As the U.S. presidential campaign heats up, so is the rhetoric surrounding healthcare and President Obama's Affordable Care Act.
The U.S. Supreme Court will rule before adjourning for the summer on whether the law, or at least part of it, is unconstitutional. In the meantime, right-leaning organizations are ramping up arguments against the individual mandate, which requires everyone who can afford to do so to buy coverage, and other aspects that require employers to provide coverage. And Republican lawmakers still are vowing to repeal the entire package.
Last week, The Wall Street Journal obtained copies of e-mails written by presumed GOP presidential nominee Mitt Romney while he was governor of Massachusetts supporting a mandate for Massachusetts residents -- something he says was OK for a state to enact but not OK for the federal government to impose.
The issue is costs and how to hold them down.
Two polls released last week indicate Americans are opposed to healthcare reform.
An ORC International poll commissioned by CNN found 51 percent of Americans opposed to the ACA, with 43 percent supporting it while a New York Times/CBS poll found 70 percent opposed to the individual mandate.
Dr. G. Keith Smith, founder of Surgery Center of Oklahoma, says it probably won't matter whether the high court overturns the law, saying supporters of it may already achieved their main objective: getting doctors and hospitals to adopt government-approved electronic medical record systems.
"Hospitals favored the costly EMR requirement," Smith said in a statement promoting his article in the summer issue of the Journal of American Physicians and Surgeons. "The additional overhead cost makes physicians more vulnerable to hospital takeover offers. And once physicians become employees, the EMR provides the hospital the tool it needs for remotely controlling their practices.
"Central planners get most of what they need with the EMR, as they will be able to identify high-cost patients. Overturning just the individual mandate would not affect the 'death panel' or rationing feature, as the enforcement tool -- the EMR -- would remain."
Smith also predicted the medical loss-ratio provision will drive small insurers and small hospitals out of business.
Healthcare spending began to spiral in the mid-1960s with the enactment of Medicare and Medicaid and further escalated with the 1973 passage of the HMO Act, which shifted costs from the individual to the pool of those covered.
"Between 1999 and 2011, health insurance premiums increased 168 percent while workers' total earnings increased only 50 percent," Dr. Andrew Foy said in a news release. "Government spending on healthcare increased 240 percent while [the gross domestic product] increased only 62 percent. Since 1970, government spending on healthcare increased by 5,400 percent."
The bill comes to $21,000 per household, with nearly 20 percent of U.S. households unable to cover it.
"This level of spending vastly exceeds tax revenues and depends on borrowing. When the easy credit runs out, it cannot be sustained," said Foy, who has an article in the same issue of the Journal.
Then there's a Heritage Foundation report citing Medicare Part D to argue that competition is the way to keep healthcare costs down, not expansion of coverage to the 48 million uninsured U.S. residents.
The report attacks what it calls the "micromanagement" of the healthcare system and notes the difference between the cost-projections for the program and actual spending.

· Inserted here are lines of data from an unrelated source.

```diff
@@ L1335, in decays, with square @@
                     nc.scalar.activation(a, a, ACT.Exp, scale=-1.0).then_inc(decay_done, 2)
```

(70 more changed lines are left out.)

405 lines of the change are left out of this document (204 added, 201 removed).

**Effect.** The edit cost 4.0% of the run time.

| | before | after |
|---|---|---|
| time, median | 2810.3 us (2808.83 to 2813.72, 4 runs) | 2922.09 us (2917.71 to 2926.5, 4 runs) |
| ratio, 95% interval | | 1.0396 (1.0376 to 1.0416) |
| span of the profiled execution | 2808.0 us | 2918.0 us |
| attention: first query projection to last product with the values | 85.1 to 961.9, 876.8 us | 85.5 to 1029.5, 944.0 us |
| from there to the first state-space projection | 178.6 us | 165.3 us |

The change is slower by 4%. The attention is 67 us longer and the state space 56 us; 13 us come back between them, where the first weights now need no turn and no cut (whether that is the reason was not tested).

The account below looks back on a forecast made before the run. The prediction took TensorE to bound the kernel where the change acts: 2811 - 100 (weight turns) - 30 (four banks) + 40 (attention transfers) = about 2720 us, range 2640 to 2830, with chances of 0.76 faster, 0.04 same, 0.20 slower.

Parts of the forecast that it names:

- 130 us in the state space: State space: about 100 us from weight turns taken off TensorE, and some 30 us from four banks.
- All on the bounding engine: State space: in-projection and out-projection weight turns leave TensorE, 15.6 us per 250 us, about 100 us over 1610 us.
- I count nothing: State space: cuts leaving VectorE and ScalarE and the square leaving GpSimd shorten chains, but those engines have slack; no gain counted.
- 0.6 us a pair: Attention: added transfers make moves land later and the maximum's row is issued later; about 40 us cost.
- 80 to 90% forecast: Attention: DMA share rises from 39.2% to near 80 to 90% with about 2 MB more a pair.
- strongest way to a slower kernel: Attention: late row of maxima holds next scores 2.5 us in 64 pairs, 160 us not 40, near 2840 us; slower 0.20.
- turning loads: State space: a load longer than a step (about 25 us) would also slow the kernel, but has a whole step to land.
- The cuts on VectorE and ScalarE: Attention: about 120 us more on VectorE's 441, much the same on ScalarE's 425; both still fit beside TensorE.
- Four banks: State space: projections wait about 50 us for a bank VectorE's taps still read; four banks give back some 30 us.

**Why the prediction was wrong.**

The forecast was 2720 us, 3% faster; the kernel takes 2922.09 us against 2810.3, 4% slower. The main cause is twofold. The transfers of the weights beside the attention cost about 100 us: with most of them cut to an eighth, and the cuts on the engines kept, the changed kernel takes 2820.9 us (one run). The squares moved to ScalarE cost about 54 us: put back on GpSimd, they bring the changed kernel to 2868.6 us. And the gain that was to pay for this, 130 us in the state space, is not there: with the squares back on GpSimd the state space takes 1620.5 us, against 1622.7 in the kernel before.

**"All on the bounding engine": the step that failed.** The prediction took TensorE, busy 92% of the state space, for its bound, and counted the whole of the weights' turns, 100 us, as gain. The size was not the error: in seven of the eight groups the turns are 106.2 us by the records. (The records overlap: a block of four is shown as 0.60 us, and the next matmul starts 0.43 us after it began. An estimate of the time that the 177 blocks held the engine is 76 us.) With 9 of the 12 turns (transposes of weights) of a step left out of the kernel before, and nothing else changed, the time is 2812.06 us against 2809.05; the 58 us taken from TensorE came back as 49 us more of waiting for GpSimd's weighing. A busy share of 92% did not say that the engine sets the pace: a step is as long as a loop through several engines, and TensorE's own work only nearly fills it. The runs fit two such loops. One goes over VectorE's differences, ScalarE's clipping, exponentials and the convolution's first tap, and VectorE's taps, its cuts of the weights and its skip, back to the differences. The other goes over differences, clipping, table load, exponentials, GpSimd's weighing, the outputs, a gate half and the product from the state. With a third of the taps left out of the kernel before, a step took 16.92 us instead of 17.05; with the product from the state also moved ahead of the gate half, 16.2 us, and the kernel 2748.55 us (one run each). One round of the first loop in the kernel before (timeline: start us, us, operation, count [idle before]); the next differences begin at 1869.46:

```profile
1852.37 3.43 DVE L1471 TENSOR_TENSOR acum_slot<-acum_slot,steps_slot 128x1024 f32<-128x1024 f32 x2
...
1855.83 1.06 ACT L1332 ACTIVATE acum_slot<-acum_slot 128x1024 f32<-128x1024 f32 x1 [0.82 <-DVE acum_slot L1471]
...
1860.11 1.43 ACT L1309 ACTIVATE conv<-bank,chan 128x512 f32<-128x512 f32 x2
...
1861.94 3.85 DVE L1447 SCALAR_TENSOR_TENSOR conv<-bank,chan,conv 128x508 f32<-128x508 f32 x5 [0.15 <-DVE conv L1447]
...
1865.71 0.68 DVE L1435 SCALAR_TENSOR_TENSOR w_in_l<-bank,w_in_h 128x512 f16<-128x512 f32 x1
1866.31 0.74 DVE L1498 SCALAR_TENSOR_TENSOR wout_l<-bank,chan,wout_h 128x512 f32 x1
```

The Institute for Healthcare Informatics reported for 2009-10 Medicare drug spending increased by just 2.4 percent, or $7 billion.
Medicare Parts A and B have grown by 4.9 percent since 2006 while Part D has grown by 2.8 percent. The Heritage report chalks up that difference to competition.
There are about 1,100 Part D plans, with an average annual enrollment in the past six years of 7.1 million. The result, the report says, is a "flat price trend" for pharmaceuticals.
"People substitute their brand-name prescriptions with generics in order to save money," the report said. Proof, the report said, that consumers go for value.
The report also concludes consumers rarely switch plans because they are satisfied with the coverage they're getting.
"In healthcare, competition allows individual behavior to drive down costs and constrains spending without top-down mandates that ultimately limit choice and freedom," the report said. "A fundamental shift toward reform that focuses on consumer choice and market competition … is good not only for the federal budget, but also for the individual who desires to secure the best value for his or her healthcare dollars."
Heritage analyst Drew Gonshorowski said despite the overall results some Part D participants have seen their costs increase by a greater percentage.
"It is true that costs still went up and some enrollees [who] have reasons for staying on brand name drugs will experience higher prices than in previous years," Gonshorowski said in an e-mail exchange. "However, if we look at the numbers, it is undeniable that generic substitution suppresses cost growth in Medicare.
"Both sides of the Medicare debate agree that this is the case. From 2006 to 2010 [the] generic share in the Medicare Part D market has risen from 60 percent to 75 percent. If large volumes of people are shifting from brand name drugs to drugs that have lower prices, this will reduce the growth in cost. Additionally, when prescriptions are written for drugs available in both generic and brand [name], 90 percent of enrollees choose the generic.
"Luckily for most people on Medicare, they will not have to experience the frustration of having to stay on higher cost brand drugs when generic options do exist."